Human embryonic stem cells research considered illegal and imoral
A judge ruled the ceasing of the federal funded research of human embryonic stem cells which had been approved by President Obama shortly after he became a president.
United States District Court Judge Royce Lamberth issued the temporary order because two Christian doctors, who work exclusively with adult stem cells, asked the court to rule that the government’s funding for the research of embryonic stem cells is against the law. The base of this legal battle is the law known as the Dickey-Wicker Amendment, which says that any research involving a human embryo which is “destroyed, discarded, or knowingly subject to risk of injury or death greater than that allowed under applicable regulations” is against the law. Since 1996 this law has been attached to every bill sent for the Department of Health and Human Services’ approval, a department that supervises the federal government’s health research institution, the National Institutes of Health. The two Christian doctors, which are part of the nonprofit group Nightlight Christian Adoptions, say that working in the research of embryonic stem cells depends on the activity of destroying the embryo which is obviously against the Dickey-Wicker Amendment.

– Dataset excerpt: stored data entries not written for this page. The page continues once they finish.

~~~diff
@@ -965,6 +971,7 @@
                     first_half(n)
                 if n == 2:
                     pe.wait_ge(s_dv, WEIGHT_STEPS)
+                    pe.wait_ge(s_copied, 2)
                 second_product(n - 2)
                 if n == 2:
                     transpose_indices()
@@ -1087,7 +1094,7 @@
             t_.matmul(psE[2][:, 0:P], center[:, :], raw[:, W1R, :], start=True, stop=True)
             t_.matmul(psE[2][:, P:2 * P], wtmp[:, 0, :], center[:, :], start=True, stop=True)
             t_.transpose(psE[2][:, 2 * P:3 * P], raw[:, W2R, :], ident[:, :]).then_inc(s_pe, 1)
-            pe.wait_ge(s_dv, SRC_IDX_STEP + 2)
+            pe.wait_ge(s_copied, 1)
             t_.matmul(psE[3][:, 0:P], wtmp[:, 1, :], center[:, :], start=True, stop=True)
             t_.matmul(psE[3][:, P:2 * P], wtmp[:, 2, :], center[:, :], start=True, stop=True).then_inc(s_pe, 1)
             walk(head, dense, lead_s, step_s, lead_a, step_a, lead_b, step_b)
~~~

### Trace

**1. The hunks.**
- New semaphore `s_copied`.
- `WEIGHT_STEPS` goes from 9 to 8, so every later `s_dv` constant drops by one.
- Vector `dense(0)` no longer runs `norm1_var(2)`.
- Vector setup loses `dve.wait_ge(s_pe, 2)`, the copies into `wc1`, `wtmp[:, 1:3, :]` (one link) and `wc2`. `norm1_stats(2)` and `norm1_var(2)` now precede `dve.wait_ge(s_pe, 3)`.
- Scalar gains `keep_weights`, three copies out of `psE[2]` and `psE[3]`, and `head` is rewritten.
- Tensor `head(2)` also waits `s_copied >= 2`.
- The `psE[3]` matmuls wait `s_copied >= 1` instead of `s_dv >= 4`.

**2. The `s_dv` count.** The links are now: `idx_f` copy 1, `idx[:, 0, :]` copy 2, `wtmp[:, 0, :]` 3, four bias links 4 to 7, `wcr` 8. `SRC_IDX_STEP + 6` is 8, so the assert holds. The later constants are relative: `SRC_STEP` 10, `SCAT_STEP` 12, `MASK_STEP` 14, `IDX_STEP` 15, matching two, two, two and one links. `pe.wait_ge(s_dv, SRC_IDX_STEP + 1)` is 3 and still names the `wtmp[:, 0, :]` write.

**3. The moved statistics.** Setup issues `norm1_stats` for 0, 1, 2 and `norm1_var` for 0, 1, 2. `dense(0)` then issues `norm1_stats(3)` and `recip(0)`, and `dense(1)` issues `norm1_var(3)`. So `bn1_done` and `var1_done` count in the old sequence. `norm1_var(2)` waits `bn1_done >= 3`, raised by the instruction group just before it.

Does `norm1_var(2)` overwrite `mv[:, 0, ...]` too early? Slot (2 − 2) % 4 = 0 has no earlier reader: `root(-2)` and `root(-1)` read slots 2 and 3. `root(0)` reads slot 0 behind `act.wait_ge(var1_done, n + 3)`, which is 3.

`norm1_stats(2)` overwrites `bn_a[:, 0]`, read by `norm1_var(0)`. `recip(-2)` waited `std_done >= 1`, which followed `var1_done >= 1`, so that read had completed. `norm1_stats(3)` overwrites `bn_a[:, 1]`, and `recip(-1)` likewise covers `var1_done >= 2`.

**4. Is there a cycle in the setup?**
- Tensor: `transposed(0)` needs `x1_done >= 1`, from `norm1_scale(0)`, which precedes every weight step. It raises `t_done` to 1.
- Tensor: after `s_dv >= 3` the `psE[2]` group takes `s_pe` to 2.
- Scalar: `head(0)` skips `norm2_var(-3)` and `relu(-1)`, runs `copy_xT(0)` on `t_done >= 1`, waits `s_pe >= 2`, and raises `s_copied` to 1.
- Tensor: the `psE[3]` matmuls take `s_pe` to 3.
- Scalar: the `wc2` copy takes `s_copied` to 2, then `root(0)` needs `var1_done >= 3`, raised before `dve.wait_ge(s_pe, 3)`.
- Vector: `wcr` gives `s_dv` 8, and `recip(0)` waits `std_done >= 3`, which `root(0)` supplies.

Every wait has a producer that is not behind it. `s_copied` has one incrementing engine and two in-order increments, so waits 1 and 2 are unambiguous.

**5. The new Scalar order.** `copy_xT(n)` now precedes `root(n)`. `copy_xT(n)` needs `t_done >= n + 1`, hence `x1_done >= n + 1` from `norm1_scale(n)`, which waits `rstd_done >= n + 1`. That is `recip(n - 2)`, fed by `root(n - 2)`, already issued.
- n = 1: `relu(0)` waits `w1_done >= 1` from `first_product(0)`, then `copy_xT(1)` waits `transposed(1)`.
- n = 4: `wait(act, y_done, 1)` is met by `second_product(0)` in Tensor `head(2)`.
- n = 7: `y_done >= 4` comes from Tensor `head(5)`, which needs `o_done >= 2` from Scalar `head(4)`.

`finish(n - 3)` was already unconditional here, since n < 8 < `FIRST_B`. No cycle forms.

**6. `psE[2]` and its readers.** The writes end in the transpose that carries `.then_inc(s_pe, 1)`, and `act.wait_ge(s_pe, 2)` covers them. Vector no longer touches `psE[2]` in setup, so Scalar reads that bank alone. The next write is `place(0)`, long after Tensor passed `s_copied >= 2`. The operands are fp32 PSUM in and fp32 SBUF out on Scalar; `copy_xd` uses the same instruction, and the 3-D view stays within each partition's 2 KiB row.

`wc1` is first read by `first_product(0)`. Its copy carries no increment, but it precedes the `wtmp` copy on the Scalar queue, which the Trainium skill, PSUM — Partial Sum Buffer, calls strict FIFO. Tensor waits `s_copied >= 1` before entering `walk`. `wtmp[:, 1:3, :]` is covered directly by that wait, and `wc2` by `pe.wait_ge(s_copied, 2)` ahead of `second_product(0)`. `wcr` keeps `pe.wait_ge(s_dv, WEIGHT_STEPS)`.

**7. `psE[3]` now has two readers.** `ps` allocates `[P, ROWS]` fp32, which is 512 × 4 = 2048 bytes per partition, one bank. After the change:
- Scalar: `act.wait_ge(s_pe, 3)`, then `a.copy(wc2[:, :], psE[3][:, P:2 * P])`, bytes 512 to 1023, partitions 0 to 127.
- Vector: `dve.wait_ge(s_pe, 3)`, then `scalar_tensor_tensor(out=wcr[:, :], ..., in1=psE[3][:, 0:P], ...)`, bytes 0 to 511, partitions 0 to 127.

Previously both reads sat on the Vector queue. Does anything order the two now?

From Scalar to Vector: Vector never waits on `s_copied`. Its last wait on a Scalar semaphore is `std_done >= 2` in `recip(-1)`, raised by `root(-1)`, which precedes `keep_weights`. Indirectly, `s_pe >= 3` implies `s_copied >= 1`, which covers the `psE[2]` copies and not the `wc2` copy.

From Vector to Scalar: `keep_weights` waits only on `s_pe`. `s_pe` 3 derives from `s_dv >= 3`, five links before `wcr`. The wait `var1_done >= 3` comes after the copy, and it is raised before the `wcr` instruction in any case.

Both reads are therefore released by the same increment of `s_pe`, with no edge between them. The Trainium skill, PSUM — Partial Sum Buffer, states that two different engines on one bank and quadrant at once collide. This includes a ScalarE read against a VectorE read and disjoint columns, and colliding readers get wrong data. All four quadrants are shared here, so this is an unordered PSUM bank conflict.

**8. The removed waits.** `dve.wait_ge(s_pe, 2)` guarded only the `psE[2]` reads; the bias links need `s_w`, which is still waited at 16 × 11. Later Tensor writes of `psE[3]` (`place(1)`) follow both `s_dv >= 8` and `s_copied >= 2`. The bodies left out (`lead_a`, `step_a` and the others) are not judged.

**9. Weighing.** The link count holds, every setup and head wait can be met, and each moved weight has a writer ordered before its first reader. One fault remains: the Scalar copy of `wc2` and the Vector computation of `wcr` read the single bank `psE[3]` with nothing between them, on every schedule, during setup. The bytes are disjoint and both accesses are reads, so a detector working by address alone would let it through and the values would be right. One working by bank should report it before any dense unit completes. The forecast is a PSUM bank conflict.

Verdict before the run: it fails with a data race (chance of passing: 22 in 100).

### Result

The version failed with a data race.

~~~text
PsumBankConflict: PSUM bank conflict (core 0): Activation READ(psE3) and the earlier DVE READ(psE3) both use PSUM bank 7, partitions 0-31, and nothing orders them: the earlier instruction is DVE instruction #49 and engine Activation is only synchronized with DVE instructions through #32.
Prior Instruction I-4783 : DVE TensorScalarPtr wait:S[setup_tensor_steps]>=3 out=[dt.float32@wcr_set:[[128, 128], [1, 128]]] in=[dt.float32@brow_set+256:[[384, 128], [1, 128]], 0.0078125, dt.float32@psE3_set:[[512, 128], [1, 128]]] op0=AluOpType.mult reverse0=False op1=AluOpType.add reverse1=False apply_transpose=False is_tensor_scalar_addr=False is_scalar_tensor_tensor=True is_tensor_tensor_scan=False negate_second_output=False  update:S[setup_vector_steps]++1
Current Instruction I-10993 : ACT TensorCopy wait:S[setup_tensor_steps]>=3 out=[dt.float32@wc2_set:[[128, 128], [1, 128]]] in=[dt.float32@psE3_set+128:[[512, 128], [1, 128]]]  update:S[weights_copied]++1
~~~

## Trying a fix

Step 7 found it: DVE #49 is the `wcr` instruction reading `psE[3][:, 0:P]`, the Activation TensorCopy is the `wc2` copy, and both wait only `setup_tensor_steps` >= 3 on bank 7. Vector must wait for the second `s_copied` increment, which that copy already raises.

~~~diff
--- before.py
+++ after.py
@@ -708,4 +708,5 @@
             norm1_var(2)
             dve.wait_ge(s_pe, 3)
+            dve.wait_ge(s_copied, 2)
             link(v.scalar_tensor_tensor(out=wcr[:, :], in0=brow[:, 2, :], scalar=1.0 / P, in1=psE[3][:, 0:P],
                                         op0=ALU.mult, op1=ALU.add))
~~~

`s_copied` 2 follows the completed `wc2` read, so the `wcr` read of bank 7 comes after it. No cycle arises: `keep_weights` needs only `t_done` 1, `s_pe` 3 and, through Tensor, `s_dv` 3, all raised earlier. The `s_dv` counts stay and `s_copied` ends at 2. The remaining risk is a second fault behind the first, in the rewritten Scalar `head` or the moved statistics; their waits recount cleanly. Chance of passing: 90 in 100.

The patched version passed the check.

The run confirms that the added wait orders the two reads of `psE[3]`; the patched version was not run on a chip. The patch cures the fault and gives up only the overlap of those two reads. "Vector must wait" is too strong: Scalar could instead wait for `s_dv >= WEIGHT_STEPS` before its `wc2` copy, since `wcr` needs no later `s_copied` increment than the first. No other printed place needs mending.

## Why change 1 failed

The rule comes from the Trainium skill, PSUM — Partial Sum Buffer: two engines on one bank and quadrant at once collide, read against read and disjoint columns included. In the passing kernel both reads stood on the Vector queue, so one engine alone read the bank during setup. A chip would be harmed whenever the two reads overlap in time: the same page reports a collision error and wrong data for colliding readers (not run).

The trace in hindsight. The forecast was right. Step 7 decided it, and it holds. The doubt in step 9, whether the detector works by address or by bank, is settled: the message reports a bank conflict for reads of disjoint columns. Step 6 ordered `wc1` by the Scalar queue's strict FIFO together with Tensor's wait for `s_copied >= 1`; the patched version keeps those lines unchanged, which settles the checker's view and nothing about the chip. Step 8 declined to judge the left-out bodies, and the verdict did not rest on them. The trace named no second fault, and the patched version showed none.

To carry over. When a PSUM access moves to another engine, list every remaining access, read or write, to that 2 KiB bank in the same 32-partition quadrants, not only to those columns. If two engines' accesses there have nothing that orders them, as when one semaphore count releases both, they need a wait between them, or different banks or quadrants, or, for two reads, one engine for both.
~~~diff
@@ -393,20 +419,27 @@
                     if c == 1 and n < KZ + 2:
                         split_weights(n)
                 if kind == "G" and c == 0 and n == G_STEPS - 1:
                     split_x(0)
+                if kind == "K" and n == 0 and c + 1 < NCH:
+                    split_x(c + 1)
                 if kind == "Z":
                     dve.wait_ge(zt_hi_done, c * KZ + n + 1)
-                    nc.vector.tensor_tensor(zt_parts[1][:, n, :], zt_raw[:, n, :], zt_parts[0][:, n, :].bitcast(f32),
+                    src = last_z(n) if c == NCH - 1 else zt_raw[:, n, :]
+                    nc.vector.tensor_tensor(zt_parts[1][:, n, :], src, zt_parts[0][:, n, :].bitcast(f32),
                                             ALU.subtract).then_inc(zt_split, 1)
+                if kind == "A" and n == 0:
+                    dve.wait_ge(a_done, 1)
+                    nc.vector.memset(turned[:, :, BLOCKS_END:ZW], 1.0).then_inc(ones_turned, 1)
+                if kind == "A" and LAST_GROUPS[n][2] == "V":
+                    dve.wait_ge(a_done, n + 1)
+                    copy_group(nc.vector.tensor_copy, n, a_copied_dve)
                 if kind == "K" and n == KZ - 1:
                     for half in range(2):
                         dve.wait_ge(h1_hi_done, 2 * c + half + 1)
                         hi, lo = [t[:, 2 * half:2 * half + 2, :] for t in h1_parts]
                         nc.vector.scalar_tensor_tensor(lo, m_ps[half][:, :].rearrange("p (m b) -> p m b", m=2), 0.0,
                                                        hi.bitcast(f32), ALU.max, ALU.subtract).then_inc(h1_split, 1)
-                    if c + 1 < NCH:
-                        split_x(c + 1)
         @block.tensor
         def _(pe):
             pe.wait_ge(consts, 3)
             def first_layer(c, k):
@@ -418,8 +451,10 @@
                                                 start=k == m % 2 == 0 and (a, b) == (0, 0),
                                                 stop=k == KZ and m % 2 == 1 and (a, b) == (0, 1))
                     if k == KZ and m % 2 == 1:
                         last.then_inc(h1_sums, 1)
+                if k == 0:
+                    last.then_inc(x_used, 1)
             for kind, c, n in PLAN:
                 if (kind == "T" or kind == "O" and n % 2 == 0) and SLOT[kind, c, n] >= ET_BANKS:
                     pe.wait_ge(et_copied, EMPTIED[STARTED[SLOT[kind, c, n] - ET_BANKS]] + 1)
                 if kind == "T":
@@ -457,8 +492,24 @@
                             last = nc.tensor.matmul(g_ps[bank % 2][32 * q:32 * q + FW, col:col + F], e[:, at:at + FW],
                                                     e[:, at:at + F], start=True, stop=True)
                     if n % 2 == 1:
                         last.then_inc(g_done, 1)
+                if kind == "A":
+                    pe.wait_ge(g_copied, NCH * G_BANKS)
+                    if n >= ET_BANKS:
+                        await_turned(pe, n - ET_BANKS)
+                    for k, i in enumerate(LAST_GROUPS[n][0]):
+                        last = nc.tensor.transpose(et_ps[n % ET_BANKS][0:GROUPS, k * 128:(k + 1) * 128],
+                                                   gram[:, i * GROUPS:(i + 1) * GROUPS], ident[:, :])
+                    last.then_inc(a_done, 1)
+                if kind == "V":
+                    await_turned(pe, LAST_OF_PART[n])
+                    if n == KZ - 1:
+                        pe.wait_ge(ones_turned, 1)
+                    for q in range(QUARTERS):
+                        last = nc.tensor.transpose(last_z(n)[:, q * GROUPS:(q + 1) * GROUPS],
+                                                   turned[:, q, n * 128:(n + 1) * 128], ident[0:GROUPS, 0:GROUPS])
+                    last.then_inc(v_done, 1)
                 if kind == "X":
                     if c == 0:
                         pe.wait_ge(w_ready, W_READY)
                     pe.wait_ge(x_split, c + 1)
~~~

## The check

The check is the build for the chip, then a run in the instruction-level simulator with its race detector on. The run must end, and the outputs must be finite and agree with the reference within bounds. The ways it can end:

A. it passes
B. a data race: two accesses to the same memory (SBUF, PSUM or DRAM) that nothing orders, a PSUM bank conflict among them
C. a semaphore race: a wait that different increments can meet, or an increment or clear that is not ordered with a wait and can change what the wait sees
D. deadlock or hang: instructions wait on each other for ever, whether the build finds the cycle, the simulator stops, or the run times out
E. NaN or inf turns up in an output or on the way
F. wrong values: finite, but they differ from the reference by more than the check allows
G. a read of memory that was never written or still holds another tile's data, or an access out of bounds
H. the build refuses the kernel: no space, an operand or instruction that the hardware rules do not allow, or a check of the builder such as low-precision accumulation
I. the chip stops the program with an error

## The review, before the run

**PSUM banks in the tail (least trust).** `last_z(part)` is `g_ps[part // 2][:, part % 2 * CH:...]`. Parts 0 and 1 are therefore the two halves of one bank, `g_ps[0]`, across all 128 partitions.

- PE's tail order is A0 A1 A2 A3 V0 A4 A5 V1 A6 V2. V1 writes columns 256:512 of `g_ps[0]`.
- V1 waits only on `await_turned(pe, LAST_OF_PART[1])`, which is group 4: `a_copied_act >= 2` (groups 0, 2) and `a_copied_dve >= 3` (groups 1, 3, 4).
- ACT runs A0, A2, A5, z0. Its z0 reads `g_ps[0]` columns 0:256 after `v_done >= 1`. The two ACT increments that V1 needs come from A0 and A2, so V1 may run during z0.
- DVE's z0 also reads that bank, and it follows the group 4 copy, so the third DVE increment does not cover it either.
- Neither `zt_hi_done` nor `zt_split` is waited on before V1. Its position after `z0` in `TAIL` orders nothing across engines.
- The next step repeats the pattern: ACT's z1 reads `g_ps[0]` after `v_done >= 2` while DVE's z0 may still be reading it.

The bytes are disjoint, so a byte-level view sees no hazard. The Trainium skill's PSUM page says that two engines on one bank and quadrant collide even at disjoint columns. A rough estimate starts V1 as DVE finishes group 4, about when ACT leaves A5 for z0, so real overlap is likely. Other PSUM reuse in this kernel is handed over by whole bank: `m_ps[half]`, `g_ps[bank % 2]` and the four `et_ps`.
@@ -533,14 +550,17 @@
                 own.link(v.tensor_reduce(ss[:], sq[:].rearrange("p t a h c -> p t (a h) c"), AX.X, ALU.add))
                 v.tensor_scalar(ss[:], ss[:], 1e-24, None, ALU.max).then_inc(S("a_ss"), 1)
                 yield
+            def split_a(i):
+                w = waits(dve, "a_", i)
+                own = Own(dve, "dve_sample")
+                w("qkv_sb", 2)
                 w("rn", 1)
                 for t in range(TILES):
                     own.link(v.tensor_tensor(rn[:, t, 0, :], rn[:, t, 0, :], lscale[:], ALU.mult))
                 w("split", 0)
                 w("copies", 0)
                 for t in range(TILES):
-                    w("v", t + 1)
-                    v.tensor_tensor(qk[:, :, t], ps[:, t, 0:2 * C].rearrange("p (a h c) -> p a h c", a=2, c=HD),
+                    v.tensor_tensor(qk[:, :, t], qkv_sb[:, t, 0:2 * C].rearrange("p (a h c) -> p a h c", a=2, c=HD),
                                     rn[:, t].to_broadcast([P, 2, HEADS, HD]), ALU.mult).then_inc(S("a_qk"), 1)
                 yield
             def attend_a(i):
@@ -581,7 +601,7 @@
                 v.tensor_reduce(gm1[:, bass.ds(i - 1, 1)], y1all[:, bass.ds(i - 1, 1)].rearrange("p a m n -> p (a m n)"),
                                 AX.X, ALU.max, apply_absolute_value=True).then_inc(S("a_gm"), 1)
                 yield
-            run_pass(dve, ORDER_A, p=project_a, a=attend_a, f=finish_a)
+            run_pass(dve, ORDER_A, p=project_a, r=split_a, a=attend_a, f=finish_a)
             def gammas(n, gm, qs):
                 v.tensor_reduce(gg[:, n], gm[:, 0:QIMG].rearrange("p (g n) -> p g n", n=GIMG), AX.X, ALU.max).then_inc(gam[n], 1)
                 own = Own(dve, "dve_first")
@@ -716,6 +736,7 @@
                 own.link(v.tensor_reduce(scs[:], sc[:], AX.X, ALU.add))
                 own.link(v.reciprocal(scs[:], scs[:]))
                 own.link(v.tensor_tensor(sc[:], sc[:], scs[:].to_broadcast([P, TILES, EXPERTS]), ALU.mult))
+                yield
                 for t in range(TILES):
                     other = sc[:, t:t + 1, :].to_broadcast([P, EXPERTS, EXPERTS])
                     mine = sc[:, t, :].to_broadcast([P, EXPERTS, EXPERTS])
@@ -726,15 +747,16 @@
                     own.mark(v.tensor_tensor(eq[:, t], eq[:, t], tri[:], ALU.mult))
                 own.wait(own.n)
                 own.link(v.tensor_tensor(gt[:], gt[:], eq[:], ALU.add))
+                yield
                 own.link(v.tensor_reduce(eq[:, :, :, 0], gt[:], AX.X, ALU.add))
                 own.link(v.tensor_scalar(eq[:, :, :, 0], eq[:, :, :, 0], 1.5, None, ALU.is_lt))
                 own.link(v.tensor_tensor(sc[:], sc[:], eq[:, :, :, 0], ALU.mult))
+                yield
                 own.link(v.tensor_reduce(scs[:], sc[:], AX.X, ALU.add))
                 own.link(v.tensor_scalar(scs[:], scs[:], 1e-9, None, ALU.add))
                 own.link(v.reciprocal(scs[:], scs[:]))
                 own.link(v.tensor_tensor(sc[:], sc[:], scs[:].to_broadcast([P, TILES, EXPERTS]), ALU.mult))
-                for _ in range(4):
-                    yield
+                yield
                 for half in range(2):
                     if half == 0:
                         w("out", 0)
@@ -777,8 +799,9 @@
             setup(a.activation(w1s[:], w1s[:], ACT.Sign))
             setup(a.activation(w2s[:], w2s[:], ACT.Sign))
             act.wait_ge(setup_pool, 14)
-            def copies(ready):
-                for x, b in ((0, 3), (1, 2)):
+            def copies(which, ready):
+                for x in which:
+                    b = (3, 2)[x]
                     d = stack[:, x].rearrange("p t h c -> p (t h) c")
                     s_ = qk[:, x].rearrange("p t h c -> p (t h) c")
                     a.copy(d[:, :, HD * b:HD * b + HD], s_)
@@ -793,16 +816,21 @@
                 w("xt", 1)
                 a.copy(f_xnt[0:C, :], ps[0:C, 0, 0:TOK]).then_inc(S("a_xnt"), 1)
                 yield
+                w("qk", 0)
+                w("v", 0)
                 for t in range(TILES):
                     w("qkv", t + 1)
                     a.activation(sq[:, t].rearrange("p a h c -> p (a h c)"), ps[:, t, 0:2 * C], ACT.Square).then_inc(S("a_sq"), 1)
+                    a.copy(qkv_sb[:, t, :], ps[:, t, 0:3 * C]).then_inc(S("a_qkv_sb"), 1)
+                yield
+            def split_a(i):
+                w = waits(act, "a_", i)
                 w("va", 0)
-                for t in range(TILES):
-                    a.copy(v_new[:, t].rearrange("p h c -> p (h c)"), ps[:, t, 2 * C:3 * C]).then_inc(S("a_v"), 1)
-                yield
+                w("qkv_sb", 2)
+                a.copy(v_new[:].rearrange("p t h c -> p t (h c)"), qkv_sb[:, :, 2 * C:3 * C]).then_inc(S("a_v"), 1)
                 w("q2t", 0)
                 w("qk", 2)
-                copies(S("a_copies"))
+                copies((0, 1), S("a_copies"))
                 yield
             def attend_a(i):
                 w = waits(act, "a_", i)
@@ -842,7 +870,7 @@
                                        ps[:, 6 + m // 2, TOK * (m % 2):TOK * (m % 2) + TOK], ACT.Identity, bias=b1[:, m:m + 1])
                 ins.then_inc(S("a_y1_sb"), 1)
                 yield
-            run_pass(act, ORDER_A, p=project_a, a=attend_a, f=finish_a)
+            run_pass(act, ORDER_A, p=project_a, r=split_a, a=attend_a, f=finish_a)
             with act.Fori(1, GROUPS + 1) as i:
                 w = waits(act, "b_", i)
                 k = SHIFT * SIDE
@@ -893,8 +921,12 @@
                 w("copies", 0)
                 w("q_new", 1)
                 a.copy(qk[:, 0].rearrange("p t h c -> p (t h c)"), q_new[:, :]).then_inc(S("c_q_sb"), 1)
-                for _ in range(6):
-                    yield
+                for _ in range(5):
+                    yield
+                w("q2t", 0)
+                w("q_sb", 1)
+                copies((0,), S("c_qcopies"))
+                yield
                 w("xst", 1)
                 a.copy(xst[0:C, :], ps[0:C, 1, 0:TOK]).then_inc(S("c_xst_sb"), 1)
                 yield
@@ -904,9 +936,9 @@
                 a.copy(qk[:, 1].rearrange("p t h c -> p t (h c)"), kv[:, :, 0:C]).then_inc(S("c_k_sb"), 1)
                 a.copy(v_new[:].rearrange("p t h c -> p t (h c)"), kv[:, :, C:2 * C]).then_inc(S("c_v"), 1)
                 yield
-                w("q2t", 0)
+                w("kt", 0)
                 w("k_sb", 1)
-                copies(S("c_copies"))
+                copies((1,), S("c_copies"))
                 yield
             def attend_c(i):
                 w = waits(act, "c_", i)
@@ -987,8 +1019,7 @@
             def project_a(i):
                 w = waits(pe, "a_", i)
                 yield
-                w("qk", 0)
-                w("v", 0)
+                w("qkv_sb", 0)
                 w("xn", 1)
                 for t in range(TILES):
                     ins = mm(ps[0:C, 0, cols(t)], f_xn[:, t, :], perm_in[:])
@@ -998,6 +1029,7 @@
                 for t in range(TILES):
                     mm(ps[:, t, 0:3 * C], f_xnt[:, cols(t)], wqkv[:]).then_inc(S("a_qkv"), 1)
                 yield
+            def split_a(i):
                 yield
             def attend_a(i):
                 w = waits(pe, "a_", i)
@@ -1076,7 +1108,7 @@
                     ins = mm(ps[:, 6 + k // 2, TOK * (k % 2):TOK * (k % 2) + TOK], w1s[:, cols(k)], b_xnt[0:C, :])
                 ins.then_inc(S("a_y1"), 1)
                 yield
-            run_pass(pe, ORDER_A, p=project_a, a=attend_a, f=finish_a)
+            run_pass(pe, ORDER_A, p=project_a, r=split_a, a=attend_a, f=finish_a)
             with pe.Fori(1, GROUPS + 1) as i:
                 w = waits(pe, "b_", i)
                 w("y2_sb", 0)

Judge Royce Lamberth ruled that if one step of the embryonic stem cell research project causes the destruction of an embryo, than the entire project should be banned from receiving federal funding. The embryonic stem cell research is done by embryonic stem cell derivation, so the embryo is destroyed. The purpose of the embryonic stem cell research is that of find new ways of treating human diseases and disabilities and from the three different types of stem cells only the embryonic one requires the destruction of a human embryo. In 2001 President George W. Bush banned the federal funding of embryonic stem cell research because he believed that it was immoral and that the purpose, noble as it may be, does not justify the means. President Obama issued an executive order in March 2009 allowing the research saying that scientifically human stem cell research, including human embryonic stem research is allowed if it is performed with responsibility. Since then, the National Institutes of Health has been allowed to use human embryonic stem cells derived from human embryos which were created by in vitro fertilization for the purpose of reproduction, but were no longer needed for their initial purpose, which means that they were going to be destroyed anyway.